– Татьяна Александровна, вы же о Шолонском? Но меня уже допрашивали.
– Возникло еще несколько вопросов, – не растерялась я. – Надеюсь, вы согласитесь нам помочь?
– С удовольствием. Спрашивайте, – насмешливо сверкнули кофейные глаза.
Для начала я поспрашивала Ручина о вечеринке. Естественно, он не сообщил мне ничего нового. Я уже все слышала. О своем отношении к шефу фирмы «Луч» техник не распространялся.
– Вы занимали деньги у Шолонского, – с улыбкой выдала я, цепко глядя на Игоря. – А когда намерены отдать долг? Нам известно, что на этой почве между вами возникали разногласия.
– Долг? – сдержанно изумился Ручин. – Со дня на день на счет Шолонского будет перечислена необходимая сумма, – равнодушно пожал он плечами. И добавил своим хорошо поставленным голосом: – Татьяна Александровна, я не люблю оставаться в долгу.
Что-то в этой его фразе повергло меня в легкий шок, но я понятия не имела – что. А Ручин, невозмутимо вперив в меня свои кофейные миндалевидные глаза, твердо сказал:
– Если вы проверите мой счет в Государственном банке, то сами сможете в этом убедиться. А задержал выплату долга я по единственной причине – один из моих заказчиков затягивал с оплатой. Но теперь все в порядке.
Голос Игоря Юрьевича звучал на редкость проникновенно, как будто он обращался к маленькому ребенку или убогому. Я еле заметно возмутилась.
– Вы считаете, что все в порядке? – со всем возможным ехидством переспросила я. – Но вы же были в квартире Шолонского, а у того пропали документы.

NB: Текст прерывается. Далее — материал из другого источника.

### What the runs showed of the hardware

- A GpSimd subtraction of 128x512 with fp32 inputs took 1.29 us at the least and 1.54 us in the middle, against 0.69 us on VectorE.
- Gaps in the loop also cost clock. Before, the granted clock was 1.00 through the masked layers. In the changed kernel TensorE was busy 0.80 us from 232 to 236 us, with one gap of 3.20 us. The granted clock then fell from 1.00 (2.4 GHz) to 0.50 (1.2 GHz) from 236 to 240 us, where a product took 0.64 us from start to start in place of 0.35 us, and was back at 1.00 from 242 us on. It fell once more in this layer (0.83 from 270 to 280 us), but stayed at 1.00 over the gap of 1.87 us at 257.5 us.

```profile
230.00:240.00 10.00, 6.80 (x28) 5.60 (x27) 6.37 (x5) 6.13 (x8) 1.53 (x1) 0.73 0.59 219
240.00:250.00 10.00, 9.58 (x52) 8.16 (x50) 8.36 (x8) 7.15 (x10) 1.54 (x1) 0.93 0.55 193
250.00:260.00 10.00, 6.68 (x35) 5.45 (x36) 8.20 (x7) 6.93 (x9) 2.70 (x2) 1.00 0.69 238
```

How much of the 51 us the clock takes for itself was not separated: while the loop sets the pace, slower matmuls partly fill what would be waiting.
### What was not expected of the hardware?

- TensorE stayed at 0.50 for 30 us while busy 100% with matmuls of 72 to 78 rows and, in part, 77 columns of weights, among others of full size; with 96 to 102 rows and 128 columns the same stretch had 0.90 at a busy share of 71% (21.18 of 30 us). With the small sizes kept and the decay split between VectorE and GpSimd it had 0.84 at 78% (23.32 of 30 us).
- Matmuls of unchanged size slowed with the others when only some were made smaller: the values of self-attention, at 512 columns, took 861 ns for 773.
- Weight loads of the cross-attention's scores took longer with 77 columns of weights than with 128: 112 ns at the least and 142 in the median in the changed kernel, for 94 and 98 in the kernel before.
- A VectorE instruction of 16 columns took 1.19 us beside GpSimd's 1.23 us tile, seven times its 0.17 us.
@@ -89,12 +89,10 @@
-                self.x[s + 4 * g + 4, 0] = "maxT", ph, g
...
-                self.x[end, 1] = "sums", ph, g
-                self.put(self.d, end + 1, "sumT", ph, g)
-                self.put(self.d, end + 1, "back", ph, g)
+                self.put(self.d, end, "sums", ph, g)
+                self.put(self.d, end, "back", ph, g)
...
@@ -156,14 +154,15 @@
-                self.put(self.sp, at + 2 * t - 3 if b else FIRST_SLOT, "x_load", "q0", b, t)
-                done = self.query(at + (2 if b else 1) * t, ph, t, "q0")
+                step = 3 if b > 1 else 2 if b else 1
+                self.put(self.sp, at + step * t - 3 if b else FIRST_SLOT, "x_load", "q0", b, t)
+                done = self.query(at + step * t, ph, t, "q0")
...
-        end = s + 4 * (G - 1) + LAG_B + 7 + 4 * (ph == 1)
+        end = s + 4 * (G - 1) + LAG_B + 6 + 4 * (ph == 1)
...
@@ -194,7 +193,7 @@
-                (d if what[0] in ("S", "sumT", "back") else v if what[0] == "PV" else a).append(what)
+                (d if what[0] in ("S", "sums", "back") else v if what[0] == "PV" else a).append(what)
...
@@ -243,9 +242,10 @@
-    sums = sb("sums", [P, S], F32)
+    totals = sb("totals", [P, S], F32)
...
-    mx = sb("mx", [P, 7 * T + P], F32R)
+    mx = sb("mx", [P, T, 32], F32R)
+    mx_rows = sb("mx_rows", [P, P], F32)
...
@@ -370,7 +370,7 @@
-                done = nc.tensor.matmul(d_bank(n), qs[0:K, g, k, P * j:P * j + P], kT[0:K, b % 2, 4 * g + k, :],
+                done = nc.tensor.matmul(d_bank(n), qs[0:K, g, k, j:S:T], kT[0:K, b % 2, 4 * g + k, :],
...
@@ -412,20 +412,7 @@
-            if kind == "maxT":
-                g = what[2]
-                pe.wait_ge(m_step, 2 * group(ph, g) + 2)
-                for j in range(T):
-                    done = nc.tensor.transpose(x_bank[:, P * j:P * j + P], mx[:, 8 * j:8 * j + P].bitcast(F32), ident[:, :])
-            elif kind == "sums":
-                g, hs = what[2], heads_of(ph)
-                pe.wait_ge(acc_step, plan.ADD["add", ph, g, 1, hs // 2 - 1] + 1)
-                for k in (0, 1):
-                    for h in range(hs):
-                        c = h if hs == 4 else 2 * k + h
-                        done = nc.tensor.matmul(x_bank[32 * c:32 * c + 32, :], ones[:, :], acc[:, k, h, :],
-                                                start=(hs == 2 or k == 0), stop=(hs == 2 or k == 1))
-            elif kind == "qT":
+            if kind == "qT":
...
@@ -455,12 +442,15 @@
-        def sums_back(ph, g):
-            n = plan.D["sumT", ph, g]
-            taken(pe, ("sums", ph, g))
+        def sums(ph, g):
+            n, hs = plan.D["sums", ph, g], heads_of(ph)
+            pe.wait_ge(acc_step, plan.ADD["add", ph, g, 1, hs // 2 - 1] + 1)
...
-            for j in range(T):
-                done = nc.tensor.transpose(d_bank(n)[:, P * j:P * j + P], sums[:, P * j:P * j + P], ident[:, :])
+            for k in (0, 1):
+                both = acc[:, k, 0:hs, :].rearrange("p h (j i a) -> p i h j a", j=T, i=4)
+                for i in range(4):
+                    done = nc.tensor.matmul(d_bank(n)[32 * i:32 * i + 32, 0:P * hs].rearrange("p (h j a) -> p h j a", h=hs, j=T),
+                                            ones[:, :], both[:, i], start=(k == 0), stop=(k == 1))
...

– Позвольте, Татьяна Александровна, но это решительно не мои проблемы. И я ничем не могу помочь Глебу Денисовичу, – снисходительно сказал Ручин. – Я не брал его документов или что там пропало… Мне это просто не нужно. Честно говоря, я достаточно квалифицированный специалист и мог бы сам составить все чертежи их новой разработки. Тут нет ничего сложного. – Он выразительно взглянул на часы, пробарабанив сложный ритм по подлокотнику кресла.
Я только улыбнулась – в самом деле, у меня не было причин не верить этому человеку. Но и верить – тоже.

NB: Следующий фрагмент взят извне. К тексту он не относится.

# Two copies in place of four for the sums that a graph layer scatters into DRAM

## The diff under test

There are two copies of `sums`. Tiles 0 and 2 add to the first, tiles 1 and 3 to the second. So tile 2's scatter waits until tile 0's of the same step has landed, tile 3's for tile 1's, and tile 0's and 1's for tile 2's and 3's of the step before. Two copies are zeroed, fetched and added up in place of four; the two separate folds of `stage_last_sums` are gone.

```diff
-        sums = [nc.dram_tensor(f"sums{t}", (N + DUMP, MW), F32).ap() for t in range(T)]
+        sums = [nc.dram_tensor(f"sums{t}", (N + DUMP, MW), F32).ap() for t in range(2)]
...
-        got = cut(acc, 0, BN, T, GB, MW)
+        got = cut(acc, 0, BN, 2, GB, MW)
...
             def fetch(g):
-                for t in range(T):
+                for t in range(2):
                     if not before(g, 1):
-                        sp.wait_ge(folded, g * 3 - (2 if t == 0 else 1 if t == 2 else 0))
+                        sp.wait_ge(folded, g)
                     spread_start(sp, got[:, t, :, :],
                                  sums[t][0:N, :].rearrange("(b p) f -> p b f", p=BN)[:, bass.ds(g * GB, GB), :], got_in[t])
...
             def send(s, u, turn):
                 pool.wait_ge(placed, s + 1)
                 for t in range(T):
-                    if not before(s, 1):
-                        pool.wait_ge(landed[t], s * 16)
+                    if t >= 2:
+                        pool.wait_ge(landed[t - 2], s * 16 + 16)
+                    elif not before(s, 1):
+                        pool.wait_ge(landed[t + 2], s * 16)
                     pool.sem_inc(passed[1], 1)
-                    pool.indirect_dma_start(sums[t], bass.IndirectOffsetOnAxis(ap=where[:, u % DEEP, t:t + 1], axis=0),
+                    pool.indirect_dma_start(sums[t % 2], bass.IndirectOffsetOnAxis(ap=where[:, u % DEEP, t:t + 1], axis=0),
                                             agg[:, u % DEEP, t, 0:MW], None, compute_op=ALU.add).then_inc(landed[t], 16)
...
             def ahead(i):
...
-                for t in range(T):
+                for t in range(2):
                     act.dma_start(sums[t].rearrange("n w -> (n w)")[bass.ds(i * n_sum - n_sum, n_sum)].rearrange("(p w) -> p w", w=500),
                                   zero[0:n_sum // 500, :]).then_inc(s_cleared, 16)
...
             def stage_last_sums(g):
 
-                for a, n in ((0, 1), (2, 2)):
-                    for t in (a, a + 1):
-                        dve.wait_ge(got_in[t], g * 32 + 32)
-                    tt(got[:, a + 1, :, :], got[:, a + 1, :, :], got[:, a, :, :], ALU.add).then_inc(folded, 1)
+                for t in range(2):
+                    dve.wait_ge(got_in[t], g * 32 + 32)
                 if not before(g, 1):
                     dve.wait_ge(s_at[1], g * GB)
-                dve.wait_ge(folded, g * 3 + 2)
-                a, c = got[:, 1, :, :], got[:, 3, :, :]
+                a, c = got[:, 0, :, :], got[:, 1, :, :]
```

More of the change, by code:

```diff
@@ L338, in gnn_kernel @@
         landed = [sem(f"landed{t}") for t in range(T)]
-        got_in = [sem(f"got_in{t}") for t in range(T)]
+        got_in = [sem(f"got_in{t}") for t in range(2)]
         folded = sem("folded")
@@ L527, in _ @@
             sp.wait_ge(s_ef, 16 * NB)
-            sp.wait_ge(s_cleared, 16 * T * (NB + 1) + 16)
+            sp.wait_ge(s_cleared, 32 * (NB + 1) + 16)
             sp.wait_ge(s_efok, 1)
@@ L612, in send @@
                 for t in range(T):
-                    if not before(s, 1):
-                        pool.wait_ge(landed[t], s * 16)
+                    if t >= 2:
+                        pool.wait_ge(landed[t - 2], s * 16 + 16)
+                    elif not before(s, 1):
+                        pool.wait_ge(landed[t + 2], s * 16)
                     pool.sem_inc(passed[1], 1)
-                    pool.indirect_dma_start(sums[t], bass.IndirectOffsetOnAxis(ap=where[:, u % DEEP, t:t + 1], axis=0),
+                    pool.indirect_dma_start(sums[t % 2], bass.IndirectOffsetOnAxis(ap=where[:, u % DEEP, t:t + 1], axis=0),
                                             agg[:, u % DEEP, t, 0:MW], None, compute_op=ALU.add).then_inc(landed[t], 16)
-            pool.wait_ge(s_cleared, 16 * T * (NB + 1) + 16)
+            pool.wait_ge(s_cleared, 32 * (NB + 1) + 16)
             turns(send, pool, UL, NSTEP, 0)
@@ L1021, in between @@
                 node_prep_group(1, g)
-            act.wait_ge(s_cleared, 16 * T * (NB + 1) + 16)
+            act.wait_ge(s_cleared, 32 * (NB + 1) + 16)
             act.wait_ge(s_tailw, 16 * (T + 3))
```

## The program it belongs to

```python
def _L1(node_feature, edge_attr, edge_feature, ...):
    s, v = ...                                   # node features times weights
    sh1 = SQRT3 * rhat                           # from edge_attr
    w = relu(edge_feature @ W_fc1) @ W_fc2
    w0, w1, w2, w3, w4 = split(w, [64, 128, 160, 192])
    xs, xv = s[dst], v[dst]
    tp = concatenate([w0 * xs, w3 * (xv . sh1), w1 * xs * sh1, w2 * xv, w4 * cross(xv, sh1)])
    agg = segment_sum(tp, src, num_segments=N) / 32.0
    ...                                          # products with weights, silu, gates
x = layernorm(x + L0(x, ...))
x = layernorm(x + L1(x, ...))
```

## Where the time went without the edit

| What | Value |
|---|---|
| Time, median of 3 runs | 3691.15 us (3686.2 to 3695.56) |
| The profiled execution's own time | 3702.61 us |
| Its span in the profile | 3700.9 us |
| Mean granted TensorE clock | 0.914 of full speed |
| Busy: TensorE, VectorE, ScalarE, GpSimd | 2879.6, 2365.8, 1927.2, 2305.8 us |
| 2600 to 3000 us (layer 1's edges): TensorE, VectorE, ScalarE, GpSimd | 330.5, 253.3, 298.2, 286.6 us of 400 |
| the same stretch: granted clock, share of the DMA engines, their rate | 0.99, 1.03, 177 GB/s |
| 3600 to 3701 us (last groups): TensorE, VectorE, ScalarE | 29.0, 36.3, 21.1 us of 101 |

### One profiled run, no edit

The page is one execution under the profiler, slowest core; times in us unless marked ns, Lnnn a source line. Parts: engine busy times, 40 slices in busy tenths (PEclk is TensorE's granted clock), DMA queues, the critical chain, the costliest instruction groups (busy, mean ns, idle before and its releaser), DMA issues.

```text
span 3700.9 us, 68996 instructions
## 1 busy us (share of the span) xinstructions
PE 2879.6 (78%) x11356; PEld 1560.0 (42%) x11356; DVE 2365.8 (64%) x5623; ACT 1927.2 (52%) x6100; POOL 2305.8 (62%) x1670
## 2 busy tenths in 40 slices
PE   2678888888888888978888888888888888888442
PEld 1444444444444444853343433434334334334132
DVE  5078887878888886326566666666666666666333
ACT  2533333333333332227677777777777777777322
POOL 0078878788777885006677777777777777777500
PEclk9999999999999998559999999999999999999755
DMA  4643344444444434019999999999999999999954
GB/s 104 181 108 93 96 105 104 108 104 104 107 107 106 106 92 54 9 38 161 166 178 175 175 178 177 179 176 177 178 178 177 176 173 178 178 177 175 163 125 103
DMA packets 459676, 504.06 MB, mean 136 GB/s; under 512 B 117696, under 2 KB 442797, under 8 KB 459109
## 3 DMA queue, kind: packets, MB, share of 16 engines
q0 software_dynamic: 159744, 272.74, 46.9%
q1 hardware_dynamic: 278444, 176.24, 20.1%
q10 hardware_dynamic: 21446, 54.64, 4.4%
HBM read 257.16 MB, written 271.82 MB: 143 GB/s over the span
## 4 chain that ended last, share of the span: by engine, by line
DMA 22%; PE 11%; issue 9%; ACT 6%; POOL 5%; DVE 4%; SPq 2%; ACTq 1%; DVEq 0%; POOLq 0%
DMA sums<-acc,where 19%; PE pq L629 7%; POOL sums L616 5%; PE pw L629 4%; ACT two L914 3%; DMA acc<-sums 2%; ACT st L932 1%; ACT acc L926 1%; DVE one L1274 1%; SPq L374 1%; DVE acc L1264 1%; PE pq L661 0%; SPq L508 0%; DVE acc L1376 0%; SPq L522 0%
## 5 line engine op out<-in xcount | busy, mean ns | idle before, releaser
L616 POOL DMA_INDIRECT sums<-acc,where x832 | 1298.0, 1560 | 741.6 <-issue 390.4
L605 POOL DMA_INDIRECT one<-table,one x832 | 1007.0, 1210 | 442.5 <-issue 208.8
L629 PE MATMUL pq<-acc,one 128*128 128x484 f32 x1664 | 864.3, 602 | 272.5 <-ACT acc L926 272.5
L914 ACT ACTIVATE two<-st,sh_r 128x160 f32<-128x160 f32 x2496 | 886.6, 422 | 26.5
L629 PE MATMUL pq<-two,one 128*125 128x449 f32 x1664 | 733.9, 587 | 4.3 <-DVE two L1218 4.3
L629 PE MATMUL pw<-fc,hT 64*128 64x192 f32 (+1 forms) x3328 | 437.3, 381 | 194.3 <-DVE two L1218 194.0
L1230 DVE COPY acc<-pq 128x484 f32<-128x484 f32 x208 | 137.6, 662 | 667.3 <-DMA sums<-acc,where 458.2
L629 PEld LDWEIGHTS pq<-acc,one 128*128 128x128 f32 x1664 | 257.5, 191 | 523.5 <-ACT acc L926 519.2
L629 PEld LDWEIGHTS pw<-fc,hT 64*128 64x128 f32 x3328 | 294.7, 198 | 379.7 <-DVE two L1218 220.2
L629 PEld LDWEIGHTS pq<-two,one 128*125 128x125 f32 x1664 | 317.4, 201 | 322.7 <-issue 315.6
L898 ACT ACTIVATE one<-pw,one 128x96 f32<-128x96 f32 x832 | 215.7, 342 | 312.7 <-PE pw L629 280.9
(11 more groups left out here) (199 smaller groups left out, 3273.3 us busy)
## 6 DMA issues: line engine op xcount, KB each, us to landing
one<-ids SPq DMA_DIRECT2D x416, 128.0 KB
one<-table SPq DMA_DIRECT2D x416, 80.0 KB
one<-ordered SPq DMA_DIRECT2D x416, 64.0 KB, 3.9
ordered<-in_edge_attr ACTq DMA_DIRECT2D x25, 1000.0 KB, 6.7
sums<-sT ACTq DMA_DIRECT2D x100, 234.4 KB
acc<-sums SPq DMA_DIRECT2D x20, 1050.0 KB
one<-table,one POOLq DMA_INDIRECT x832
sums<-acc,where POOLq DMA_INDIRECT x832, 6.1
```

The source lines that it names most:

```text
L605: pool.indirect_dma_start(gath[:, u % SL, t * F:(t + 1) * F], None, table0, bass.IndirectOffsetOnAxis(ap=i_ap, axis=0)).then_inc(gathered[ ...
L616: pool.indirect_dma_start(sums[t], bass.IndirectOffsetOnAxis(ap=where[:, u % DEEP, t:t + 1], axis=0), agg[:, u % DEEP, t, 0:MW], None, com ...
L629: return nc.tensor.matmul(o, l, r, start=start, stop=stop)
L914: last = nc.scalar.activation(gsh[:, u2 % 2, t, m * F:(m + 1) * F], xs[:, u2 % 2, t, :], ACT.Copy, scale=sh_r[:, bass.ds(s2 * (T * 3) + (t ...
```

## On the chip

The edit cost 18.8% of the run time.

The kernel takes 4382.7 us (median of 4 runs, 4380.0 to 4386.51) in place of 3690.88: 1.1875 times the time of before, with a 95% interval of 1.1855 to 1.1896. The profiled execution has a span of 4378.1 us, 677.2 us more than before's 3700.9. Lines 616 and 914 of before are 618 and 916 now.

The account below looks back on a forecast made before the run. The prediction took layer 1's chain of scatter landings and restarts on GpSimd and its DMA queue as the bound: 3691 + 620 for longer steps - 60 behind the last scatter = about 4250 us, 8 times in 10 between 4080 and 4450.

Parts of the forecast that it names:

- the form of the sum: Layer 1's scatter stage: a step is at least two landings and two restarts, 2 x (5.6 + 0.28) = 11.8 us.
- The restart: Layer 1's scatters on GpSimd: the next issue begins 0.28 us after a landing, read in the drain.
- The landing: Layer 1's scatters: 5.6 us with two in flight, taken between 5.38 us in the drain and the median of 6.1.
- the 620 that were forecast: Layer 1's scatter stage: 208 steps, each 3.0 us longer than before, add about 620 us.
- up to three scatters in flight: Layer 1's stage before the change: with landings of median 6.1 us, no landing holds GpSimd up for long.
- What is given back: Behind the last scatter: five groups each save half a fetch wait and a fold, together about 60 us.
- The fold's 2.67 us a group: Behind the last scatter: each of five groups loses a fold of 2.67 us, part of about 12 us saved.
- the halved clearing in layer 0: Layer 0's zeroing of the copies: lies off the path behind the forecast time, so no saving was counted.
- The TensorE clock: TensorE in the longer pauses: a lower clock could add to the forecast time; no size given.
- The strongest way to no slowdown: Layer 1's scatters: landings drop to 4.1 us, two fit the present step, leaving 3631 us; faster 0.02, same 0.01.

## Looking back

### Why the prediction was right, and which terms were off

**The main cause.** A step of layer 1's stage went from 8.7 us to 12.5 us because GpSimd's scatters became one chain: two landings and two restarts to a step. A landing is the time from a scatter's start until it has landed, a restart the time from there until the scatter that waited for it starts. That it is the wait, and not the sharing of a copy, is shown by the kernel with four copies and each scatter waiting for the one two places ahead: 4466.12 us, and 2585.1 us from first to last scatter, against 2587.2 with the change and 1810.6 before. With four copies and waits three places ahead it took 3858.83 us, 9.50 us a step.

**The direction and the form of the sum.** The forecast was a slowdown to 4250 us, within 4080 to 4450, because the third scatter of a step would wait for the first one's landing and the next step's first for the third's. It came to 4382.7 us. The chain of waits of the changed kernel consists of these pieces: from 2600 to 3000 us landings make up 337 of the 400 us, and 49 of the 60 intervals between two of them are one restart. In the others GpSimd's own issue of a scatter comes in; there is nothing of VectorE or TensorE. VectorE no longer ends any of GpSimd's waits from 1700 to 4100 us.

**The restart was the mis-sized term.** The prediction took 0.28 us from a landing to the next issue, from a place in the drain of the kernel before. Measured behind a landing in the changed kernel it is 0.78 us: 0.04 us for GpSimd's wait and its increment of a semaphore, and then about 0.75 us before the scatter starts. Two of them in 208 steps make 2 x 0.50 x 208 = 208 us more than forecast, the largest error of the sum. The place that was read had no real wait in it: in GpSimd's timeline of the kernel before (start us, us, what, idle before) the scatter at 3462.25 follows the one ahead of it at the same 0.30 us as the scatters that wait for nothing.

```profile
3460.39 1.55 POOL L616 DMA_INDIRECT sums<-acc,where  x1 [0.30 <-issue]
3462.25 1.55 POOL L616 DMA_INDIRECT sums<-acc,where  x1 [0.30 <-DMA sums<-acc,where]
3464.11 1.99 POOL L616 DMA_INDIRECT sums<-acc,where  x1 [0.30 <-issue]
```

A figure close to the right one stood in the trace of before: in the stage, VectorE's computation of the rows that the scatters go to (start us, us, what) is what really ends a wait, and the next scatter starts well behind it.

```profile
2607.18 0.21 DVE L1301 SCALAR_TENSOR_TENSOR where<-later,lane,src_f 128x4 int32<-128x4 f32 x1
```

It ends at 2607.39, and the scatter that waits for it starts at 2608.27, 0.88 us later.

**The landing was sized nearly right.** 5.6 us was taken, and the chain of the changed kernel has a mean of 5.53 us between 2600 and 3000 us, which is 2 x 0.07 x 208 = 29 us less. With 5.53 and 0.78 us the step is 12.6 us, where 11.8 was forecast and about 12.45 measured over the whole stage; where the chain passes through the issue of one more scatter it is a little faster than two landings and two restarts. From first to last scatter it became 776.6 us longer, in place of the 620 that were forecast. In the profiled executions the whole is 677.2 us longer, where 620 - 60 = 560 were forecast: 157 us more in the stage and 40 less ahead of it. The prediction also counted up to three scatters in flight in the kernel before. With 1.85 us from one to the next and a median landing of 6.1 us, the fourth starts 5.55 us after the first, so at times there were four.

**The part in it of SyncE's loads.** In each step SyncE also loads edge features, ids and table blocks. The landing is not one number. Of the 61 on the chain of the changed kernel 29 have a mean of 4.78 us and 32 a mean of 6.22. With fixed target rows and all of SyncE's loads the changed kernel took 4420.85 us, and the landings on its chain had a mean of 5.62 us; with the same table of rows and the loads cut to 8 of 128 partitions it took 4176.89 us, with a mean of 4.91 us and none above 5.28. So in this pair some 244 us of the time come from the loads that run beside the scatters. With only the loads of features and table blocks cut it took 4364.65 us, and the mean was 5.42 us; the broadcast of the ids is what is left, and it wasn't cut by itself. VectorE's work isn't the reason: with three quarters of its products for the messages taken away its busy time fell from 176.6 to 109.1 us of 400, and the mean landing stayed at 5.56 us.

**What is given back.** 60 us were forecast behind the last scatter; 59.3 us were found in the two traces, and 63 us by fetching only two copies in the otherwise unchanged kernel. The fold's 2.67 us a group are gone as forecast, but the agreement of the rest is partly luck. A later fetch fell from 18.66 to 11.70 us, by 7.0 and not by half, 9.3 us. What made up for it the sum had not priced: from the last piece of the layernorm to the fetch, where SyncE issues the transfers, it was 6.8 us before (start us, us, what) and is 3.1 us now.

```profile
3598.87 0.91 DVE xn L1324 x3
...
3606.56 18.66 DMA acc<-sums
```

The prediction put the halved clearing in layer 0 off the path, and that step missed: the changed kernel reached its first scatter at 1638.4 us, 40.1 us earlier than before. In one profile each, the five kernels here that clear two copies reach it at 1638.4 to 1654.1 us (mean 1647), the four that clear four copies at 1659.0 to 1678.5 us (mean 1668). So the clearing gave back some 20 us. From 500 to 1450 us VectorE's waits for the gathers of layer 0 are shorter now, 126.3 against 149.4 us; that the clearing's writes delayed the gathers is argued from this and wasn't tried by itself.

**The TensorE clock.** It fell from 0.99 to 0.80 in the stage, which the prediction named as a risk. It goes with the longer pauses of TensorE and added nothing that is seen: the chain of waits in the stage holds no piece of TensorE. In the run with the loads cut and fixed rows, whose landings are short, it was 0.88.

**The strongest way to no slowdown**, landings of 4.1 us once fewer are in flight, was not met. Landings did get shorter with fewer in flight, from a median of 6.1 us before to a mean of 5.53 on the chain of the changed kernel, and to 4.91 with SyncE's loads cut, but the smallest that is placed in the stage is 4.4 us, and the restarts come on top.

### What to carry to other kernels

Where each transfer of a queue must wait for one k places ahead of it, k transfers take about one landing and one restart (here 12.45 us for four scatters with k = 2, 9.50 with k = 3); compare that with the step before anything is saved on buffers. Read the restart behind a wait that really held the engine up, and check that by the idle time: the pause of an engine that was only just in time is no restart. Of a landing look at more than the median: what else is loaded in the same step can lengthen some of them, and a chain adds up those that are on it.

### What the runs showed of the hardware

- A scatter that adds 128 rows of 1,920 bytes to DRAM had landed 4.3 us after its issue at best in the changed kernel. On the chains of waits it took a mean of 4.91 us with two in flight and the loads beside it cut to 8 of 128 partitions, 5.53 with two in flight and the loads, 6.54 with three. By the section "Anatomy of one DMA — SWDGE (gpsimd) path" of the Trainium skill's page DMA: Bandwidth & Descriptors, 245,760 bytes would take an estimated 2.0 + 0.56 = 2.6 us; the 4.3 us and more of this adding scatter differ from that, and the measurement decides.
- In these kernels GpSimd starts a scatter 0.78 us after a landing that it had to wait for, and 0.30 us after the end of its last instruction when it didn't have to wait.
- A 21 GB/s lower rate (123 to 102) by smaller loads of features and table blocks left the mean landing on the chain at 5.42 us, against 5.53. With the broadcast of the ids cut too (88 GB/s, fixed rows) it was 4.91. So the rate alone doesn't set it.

В Ручине чувствовалось откровенное нетерпение. Видимо, он жаждал избавиться от моего общества и заняться своими непосредственными делами. Может быть, у него именно сейчас планировалась встреча с клиентом? И может быть, именно поэтому он открыл дверь на мой звонок столь беспечно?
Впрочем, я не обратила бы внимания на выразительное ерзанье и намеки на большую занятость Игоря Юрьевича, если бы хотела еще о чем-то расспросить его. Но вопросов более не возникало.
– Спасибо за то, что согласились со мной пообщаться, – поднимаясь из глубокого, на редкость удобного кресла и с ужасом предвкушая обратную дорогу по страшной лестнице, улыбнулась я.
– Пожалуйста, мне доставила удовольствие наша беседа, – снисходительно откликнулся Ручин. – Вот если бы не повод…
– Да, повод и в самом деле не самый приятный в мире, – согласилась я, обуваясь.
– Надеюсь, мы еще увидимся… в другой обстановке, – вежливо сказал Ручин, не без интереса рассматривая мои ноги.
Я звонко рассмеялась и, попрощавшись с мужчиной, вышла в мрачно-затхлый подъезд, провожаемая его кофейным взором.
По лестнице я буквально скатилась, до боли вцепившись в изуродованные перила. Ноги чуть подрагивали от напряжения – удержаться, продвигаясь по этой безобразной лестнице, было не проще, чем элегантно спуститься с крутой обледеневшей горки в туфлях на шпильках.
Усевшись в машину, я вздохнула и отъехала в тень. Сейчас осмотреть квартиру Ручина удобного случая не представилось, и я решила дождаться момента, когда он покинет жилище, дабы «произвести досмотр личных вещей и места жительства подозреваемого в его отсутствие». Нет, я вовсе не надеялась обнаружить среди его вещей документы. Но, возможно, какой-либо намек, тонкую ниточку, подтвердившую бы причастность Ручина к краже чертежей.